ツイッターでの反応は素早く、様々だった。ユーザーのAlexは、メキシコでの映画製作の現状を、ラテンポップ歌手のフアン・ガブリエルと関連付けて、次のように指摘した。

(3月3日夜の最後のコメントより)キュアロンのオスカーは、メキシコ映画産業に対するものではありません。メキシコの映画製作者は、フアン・ガブリエルと一緒に映画を作り続けているのですから。

Agustin Basaveによれば、賞はメキシコのものではないが、メキシコ人のものではある、という。

ヤギとキュアロンのオスカー像はメキシコのもので無いのは分かるが、正直、そんなことはどうだっていい。そのかけらは、メキシコ人皆のものだ。ビバ・メキシコ!

ネットワーク住人のWeed Brownieは、アカデミー賞の結果について次のように疑問を投げかけた。
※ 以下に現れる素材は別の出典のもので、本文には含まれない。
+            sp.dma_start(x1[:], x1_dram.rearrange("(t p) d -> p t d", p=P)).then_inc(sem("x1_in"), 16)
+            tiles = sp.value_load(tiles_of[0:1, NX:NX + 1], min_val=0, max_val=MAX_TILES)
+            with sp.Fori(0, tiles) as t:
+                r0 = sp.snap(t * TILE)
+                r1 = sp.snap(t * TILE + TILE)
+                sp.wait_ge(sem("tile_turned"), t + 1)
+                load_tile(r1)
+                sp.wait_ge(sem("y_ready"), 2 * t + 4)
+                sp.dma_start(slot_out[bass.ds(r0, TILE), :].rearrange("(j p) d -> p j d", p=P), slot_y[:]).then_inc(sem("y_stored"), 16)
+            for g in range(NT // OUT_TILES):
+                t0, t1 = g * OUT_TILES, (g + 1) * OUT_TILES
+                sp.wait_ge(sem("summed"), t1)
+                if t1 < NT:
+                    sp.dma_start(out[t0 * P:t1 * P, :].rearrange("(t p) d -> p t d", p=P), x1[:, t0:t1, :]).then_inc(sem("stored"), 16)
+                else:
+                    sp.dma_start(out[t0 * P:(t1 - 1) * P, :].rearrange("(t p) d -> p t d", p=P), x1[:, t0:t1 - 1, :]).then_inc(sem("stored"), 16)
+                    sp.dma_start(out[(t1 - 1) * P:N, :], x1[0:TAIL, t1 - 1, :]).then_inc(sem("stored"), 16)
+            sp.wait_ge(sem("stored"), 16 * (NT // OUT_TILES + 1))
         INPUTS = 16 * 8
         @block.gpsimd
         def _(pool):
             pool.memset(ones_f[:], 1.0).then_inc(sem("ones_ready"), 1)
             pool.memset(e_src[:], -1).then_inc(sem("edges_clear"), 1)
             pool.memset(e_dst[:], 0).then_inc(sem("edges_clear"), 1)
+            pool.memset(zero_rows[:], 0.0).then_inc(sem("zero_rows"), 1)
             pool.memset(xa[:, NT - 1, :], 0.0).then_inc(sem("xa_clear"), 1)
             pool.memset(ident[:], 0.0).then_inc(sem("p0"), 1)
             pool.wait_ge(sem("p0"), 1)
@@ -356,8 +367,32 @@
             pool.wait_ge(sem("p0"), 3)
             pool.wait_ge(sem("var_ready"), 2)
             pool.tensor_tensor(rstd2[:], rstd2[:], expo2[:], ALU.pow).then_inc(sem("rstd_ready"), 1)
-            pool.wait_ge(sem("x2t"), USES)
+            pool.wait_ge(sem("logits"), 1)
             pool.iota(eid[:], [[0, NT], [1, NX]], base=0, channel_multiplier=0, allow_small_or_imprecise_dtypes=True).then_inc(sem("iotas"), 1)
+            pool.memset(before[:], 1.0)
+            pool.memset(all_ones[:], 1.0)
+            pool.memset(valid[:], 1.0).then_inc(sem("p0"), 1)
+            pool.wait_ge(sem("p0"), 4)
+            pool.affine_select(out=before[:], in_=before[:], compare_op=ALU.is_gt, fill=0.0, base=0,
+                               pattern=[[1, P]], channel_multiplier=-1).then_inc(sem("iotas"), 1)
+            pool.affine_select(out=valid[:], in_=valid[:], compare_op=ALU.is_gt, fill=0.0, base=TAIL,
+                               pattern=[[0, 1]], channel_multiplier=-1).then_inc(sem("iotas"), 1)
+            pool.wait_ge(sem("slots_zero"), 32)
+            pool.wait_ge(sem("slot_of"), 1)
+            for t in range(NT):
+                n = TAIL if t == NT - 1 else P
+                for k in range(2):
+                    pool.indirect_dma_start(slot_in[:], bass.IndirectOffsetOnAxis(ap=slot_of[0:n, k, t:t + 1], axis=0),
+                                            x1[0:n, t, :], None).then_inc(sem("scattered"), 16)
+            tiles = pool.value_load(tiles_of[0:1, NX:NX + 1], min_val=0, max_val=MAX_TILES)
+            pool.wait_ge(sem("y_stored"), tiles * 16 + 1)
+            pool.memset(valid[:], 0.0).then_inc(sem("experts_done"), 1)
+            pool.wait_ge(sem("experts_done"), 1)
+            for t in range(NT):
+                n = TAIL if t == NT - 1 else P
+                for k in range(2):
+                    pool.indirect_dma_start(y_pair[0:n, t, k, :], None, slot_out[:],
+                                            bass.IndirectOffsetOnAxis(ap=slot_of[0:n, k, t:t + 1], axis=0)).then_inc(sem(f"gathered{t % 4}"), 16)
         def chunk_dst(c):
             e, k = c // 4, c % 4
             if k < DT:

まったく、いったい何なんだろう?ゼロ・グラビティの人たちがノミネートを買ったか何かしたの?彼らが全部もらっちゃってる。

アカデミー賞でのメキシコ人の偉業を祝福しなかった人達に対して、ユーザーのAressiaは次のように述べた。

オスカーの余韻の中、なぜ人々が、ルベツキやキュアロンの偉業をできるだけ評価しないよう主張するんだろう?この複雑さの理由を問うのは、意味がある。

後に、このユーザーは、次のように付け加えた。

私がそう述べる理由は、キュアロンがメキシコには住んでいないとか、賞は「八百長」だったとか、そういう否定的なコメントを数多く読んだからだ。(#Envidia)(#ねたみ関連)

「ヤギ」ルベツキへの批判に対しユーザーblurred9は、ゼロ・グラビティはルベツキが初めて撮影した映画ではなく、彼の輝かしい経歴には他にも作品がいくつかあることを、ネットワーク住人に思い出させた。

ルベツキを批判したくなったら、「大いなる遺産」の噴水での光輝くシーンを思い出して黙れ。

ジャーナリストであるLeon Krauzeは、アルフォンソ・キュアロンについて次のように述べた。

世界的メキシコ人。あらゆる意味で。

また、 エンリケ・ペーニャ・ニエト大統領は、受賞した映画製作者らを次のように祝福した。

オスカーを受賞したメキシコ人監督の方々、おめでとうございます。彼らは、メキシコ映画製作者の傑出した世代において、その一端を担っている人達です。

キュアロンとルベツキが共に製作したメキシコ映画は、「天国の口、終わりの楽園。」「最も危険な愛し方」である。国際映画では、キュアロンは監督を務めた「ハリー・ポッターとアズカバンの囚人」で知られ、一方、ルベツキはこれまでにもすでに「ツリー・オブ・ライフ」を含むいくつかの作品で、オスカーにノミネートされている。